From 291b491c3eee6bf3ebdcc63bee677b4011dcfd9c Mon Sep 17 00:00:00 2001
From: Miroslav Stampar <miroslav.stampar@gmail.com>
Date: Thu, 2 May 2019 17:35:56 +0200
Subject: [PATCH] Minor drei update

---
 lib/core/common.py                 |  2 +-
 lib/core/convert.py                |  4 +-
 lib/core/settings.py               |  2 +-
 lib/utils/hash.py                  | 80 +++++++++++-------------------
 plugins/dbms/h2/syntax.py          |  1 -
 plugins/dbms/hsqldb/syntax.py      |  1 -
 plugins/dbms/mssqlserver/syntax.py |  1 -
 plugins/dbms/oracle/syntax.py      |  1 -
 plugins/dbms/sybase/syntax.py      |  1 -
 9 files changed, 33 insertions(+), 60 deletions(-)

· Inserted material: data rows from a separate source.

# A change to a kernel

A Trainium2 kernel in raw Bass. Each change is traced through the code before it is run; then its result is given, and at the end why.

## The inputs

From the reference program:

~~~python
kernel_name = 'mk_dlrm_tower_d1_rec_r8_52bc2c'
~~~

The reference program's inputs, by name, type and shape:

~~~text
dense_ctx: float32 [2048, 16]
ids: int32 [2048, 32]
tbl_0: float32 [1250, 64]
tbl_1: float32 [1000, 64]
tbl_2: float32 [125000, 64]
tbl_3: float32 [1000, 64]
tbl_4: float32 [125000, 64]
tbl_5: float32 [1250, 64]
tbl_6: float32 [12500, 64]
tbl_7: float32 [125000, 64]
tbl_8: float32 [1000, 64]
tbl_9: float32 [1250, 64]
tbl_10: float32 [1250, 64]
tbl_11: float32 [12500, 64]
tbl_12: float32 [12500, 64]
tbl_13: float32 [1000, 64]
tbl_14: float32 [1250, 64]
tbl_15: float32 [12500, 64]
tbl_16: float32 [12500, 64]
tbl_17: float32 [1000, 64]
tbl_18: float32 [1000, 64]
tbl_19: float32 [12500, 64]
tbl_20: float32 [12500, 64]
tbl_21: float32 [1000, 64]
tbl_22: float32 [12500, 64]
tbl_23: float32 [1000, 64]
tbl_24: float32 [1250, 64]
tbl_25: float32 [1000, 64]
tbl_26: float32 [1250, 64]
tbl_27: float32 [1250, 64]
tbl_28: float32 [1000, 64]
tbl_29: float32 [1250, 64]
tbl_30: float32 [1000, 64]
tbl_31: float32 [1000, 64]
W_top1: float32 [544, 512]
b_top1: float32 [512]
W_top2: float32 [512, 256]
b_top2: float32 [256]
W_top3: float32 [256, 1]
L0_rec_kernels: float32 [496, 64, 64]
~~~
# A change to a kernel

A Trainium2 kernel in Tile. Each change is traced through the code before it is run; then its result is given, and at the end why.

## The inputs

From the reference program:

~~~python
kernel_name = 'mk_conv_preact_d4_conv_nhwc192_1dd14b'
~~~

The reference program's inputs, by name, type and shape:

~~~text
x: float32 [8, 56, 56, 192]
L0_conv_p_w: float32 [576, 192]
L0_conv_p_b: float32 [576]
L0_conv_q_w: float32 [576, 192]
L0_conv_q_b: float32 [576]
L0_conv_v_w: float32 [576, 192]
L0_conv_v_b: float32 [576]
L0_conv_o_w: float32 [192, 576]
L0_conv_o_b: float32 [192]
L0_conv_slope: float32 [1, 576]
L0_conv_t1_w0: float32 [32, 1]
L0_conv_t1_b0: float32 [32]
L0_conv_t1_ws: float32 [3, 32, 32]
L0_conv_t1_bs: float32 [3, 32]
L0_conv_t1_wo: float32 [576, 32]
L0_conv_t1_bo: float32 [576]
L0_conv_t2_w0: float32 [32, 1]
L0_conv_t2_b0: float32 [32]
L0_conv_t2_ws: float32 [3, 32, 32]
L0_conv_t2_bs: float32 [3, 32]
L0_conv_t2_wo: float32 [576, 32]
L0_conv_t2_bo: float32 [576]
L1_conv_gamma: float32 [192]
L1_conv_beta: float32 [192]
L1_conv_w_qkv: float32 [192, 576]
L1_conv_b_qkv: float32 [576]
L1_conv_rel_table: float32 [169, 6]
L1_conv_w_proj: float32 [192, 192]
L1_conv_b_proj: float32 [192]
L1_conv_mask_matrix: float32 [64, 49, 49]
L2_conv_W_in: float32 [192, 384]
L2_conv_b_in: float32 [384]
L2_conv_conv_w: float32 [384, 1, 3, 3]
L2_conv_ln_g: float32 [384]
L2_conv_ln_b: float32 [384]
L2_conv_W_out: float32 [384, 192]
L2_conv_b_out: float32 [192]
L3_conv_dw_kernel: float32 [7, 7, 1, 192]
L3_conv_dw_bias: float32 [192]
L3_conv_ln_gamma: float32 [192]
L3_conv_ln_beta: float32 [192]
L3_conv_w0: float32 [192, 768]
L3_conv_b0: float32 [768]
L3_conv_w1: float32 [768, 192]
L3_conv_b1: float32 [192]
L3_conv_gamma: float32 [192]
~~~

diff --git a/lib/core/common.py b/lib/core/common.py
index 7a111d803..0a1f620b7 100644
--- a/lib/core/common.py
+++ b/lib/core/common.py
@@ -1758,7 +1758,7 @@ def getFileType(filePath):
     """
 
     try:
-        desc = magic.from_file(filePath) or ""
+        desc = getUnicode(magic.from_file(filePath) or "")
     except:
         return "unknown"
 
diff --git a/lib/core/convert.py b/lib/core/convert.py
index 08fee210c..07a4e660c 100644
--- a/lib/core/convert.py
+++ b/lib/core/convert.py
@@ -145,8 +145,8 @@ def utf8decode(value):
     """
     Returns UTF-8 representation of the supplied 8-bit string representation
 
-    >>> utf8decode(b'foobar')
-    u'foobar'
+    >>> utf8decode(b'foobar') == u'foobar'
+    True
     """
 
     retVal = value
diff --git a/lib/core/settings.py b/lib/core/settings.py
index 117dc21b9..7813429bd 100644
--- a/lib/core/settings.py
+++ b/lib/core/settings.py
@@ -17,7 +17,7 @@ from lib.core.enums import DBMS_DIRECTORY_NAME
 from lib.core.enums import OS
 
 # sqlmap version (<major>.<minor>.<month>.<monthly commit>)
-VERSION = "1.3.5.4"
+VERSION = "1.3.5.5"
 TYPE = "dev" if VERSION.count('.') > 2 and VERSION.split('.')[-1] != '0' else "stable"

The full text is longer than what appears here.